§ Record set:
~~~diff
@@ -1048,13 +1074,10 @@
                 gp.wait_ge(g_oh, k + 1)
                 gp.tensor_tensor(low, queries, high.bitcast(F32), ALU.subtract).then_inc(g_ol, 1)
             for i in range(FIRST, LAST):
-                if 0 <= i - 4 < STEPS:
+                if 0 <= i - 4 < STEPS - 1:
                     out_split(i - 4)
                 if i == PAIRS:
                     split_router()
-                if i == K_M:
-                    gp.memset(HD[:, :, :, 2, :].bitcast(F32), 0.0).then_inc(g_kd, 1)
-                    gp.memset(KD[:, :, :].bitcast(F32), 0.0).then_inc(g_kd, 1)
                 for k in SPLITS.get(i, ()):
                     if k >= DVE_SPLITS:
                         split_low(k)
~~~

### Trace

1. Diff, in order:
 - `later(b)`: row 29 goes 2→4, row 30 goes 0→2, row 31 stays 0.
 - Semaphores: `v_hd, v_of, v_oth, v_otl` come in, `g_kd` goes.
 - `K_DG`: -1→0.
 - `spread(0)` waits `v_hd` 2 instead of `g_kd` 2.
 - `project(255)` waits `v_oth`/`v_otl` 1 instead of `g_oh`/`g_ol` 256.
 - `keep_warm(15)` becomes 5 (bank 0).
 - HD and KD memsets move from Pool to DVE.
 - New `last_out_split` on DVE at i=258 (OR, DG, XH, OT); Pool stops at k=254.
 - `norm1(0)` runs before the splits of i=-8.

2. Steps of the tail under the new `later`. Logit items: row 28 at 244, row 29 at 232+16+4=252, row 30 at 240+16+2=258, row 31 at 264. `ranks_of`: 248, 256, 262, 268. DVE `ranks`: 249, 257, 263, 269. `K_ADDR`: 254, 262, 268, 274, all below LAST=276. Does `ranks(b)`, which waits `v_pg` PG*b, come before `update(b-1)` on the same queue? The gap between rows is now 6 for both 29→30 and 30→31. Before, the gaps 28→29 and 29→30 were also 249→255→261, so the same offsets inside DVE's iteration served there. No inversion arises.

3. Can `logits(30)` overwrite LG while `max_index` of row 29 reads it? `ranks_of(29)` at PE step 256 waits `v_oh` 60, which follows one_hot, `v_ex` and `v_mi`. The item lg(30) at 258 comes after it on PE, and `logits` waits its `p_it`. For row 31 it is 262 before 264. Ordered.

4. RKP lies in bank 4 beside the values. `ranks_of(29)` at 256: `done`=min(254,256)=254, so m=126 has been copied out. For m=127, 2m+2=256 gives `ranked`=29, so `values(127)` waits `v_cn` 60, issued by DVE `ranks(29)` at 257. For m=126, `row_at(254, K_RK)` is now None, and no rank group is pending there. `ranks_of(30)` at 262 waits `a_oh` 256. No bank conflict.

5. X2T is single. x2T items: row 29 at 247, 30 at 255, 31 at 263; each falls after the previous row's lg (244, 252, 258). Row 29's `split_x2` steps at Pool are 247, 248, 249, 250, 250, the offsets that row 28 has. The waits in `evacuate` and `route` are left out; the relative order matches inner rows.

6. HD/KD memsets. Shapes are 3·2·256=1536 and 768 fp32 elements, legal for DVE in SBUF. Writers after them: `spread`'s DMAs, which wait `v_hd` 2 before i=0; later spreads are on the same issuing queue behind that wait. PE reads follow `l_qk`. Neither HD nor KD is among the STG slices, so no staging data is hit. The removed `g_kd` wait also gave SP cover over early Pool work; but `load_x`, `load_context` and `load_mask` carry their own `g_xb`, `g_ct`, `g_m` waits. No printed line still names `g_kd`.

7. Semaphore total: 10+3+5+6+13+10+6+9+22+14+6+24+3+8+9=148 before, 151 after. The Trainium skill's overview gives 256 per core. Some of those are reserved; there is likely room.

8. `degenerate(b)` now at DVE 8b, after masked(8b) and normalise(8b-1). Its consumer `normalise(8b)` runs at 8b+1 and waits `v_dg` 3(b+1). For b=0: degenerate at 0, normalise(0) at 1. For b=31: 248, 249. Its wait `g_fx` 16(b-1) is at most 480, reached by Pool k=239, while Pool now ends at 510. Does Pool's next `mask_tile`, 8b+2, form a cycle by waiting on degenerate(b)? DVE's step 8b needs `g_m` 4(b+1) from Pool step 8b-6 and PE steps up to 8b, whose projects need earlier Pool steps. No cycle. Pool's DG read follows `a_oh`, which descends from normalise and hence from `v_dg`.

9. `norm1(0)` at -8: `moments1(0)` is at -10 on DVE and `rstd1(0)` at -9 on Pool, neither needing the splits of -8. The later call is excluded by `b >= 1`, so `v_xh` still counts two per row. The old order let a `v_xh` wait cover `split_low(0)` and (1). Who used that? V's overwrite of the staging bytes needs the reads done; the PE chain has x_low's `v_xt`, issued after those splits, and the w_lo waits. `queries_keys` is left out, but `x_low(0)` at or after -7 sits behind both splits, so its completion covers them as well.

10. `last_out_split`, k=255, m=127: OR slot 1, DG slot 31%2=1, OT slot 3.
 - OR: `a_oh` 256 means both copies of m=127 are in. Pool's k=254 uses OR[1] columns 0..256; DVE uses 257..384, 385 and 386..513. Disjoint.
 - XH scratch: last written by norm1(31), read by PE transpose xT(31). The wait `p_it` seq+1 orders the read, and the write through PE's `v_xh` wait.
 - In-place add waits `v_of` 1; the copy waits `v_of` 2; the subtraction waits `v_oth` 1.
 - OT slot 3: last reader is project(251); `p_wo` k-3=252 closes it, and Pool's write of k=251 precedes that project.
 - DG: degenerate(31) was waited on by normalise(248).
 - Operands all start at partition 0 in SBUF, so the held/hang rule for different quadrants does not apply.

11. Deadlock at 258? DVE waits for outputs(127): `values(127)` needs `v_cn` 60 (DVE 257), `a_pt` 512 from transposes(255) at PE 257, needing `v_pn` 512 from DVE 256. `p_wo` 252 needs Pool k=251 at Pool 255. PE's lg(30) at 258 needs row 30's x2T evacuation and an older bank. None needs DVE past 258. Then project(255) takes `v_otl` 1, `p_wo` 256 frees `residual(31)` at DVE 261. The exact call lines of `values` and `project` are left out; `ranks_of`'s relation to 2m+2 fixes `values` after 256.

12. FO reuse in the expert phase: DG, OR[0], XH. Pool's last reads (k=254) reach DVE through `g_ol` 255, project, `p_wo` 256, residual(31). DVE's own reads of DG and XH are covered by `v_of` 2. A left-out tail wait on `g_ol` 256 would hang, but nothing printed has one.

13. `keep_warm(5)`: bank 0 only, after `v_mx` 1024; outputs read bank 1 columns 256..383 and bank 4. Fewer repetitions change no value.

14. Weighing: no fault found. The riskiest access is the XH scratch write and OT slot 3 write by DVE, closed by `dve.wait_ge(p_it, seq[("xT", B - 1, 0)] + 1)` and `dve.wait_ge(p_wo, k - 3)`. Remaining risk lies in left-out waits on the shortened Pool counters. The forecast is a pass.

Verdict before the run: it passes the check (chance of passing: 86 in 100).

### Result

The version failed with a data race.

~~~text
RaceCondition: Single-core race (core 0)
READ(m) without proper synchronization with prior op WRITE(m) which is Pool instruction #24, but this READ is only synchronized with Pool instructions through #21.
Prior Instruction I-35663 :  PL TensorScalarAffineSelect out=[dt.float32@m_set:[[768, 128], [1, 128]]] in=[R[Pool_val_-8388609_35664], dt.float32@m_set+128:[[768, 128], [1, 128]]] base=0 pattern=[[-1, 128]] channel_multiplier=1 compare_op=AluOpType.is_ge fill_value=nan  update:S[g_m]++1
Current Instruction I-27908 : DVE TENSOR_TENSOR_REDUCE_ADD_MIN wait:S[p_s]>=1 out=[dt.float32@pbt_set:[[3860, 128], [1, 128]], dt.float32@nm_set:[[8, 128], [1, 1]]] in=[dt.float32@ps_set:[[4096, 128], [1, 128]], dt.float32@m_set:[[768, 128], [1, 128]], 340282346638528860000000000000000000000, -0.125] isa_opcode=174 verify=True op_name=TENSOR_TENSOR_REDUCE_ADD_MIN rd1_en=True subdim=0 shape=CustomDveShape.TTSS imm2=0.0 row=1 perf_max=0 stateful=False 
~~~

§ How to complete this task:
A bare number is all that is asked for: the count of lines above that include "normalise".

§ Exercise output:
2